For perfect SEO, once you've got the new URLs working outbound and inbound, what you'd want to do is decide that your new URLs are the definitive URLs. Make the old URLs do a redirect to the new URLs, and or use a canonical link tag back to the new URL from the old one.
I'm not certain what you're saying here, but basically a page the user is already reading contains an old, long, URL, and you'd like it to change to the new, short URL, dynamically on the client side, before the browser requests the page from the server?
The only way I think this coule be done would be to use Javascript to change the URL in response to onclick or document.ready, but it would be pointless.
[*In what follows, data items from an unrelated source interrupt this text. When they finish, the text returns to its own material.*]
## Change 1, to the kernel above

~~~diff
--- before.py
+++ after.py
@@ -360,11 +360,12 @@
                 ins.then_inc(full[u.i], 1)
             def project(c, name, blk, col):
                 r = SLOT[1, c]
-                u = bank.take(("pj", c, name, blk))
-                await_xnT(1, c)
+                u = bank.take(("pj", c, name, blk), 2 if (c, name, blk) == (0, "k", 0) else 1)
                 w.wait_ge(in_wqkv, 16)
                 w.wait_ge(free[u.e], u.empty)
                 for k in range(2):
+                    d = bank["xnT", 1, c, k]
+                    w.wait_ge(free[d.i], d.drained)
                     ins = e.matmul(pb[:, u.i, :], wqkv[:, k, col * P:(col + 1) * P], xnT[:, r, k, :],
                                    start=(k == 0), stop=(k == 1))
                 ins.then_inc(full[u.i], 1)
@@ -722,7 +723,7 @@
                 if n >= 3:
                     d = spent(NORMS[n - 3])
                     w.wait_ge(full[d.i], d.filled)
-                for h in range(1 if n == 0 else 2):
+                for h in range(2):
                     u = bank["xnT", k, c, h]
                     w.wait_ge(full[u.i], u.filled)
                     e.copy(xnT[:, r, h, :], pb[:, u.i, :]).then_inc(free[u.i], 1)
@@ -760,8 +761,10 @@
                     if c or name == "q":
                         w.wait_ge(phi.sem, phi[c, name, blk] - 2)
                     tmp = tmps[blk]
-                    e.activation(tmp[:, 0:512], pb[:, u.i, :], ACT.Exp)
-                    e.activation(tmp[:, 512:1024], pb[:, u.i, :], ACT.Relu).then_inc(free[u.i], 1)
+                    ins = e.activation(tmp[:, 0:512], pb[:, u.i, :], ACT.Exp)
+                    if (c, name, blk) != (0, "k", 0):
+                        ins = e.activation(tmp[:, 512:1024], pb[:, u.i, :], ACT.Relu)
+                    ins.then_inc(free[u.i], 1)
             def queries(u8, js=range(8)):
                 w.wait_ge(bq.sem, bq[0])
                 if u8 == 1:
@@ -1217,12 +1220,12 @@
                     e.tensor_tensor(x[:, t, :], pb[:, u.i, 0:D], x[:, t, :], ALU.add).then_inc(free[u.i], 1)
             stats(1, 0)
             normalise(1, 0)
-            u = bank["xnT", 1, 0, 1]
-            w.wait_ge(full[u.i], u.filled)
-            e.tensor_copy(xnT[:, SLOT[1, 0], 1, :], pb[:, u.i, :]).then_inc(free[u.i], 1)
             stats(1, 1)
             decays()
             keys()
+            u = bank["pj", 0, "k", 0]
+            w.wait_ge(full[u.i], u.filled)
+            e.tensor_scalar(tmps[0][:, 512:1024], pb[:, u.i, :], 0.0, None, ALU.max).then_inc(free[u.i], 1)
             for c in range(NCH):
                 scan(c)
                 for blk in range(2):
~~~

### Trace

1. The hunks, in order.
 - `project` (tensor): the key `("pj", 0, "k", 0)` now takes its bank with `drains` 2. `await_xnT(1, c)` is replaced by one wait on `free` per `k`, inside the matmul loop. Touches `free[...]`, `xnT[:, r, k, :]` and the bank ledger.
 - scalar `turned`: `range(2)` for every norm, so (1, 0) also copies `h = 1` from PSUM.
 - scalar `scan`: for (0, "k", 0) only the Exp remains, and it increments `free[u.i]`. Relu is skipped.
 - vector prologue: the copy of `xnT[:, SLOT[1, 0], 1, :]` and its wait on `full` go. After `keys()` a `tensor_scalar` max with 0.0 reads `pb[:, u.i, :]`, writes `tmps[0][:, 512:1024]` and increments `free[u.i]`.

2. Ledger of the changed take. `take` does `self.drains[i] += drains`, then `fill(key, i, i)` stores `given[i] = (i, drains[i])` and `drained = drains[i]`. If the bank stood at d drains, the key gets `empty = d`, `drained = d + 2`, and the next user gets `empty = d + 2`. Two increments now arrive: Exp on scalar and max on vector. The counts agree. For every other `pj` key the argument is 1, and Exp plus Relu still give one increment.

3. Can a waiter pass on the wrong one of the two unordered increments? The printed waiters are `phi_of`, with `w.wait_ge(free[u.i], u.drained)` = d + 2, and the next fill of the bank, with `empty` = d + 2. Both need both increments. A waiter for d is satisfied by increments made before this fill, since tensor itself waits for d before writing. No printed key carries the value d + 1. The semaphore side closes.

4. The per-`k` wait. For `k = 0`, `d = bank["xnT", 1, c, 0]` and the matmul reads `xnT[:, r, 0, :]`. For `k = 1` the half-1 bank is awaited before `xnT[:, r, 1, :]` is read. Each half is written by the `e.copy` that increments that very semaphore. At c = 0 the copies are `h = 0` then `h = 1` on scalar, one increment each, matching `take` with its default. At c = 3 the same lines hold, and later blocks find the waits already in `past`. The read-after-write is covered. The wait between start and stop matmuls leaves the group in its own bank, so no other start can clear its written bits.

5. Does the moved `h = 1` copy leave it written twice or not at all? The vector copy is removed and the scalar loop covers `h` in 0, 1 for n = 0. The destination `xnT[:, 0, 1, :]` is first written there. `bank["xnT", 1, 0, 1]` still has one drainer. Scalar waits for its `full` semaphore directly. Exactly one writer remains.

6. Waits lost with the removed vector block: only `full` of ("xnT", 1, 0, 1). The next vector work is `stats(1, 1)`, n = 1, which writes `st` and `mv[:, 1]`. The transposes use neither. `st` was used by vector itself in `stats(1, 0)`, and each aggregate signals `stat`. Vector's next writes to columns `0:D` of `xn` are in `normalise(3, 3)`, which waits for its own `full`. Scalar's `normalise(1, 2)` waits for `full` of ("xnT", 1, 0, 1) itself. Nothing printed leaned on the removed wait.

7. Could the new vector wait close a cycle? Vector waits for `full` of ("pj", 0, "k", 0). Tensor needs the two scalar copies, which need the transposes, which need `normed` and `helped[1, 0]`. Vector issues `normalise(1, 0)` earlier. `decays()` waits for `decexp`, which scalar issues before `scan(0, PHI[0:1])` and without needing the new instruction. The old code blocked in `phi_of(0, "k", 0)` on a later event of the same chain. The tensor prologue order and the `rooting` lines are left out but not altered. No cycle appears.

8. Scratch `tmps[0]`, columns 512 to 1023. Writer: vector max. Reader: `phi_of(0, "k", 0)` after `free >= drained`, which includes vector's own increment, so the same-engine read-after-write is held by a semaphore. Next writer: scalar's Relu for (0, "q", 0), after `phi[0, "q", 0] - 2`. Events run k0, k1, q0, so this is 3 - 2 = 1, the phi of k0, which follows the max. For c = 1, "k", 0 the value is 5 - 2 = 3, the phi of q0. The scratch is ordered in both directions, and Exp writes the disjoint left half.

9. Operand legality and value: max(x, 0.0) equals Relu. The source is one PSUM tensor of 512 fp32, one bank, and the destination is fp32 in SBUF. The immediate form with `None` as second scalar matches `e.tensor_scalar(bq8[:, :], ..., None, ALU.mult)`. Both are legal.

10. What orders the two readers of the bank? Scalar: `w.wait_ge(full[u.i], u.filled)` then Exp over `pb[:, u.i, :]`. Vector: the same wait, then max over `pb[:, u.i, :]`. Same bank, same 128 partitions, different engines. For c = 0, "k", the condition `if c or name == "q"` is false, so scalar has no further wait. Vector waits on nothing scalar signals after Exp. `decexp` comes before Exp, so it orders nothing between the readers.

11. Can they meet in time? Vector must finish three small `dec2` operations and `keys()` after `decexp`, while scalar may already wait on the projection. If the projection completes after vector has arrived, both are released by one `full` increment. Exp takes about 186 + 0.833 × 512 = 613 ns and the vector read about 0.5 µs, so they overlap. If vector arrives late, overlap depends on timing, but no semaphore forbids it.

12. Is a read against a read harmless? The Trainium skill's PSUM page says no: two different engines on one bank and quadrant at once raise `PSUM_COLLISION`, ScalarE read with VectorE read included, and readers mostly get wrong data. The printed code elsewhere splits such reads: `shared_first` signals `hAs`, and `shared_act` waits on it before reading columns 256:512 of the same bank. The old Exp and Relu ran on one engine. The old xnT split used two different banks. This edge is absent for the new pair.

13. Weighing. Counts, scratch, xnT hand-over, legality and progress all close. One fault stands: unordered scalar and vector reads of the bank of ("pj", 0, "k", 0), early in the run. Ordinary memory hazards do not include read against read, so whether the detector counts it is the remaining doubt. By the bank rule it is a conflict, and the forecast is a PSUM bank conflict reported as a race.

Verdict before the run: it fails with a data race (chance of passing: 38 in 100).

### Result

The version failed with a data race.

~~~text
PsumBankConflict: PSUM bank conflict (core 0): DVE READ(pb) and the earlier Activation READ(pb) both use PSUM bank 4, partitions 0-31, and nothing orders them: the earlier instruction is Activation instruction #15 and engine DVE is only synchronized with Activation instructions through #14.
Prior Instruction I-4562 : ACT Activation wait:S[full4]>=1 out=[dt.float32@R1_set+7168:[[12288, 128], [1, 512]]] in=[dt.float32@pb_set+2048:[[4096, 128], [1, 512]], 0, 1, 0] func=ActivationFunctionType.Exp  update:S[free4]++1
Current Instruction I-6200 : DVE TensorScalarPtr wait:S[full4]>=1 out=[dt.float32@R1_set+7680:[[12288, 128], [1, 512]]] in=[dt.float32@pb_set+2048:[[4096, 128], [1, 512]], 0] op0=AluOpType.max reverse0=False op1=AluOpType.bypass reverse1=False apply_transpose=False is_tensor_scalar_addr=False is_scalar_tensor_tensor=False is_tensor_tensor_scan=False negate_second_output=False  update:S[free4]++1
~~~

You'd need to know the new short url for the javascript to re-write to, and if you knew that, why not simply render that url into the link in the first place?
It sounds more like you want URL routing, as included in ASP.Net 4 and 3.5?
Standard URL rewriting modifies the incoming request object on the server, so the client browser submits the new URL, and the downstream page handlers see the old URL. I believe the routing things extend this concept to the outgoing response too, rewriting old urls in the response page into new URLs before they're sent to the client.
Scott Gu covers the subject here:
http://weblogs.asp.net/scottgu/archive/2009/10/13/url-routing-with-asp-net-4-web-forms-vs-2010-and-net-4-0-series.aspx
Scott Gu also has an older post on normal URL rewriting outlining several different ways to do it. Perhaps you could extend this concept by hooking into Application_PreSendRequestContent and manually modifying all the href values in the response stream, but I wouldn't fancy it myself.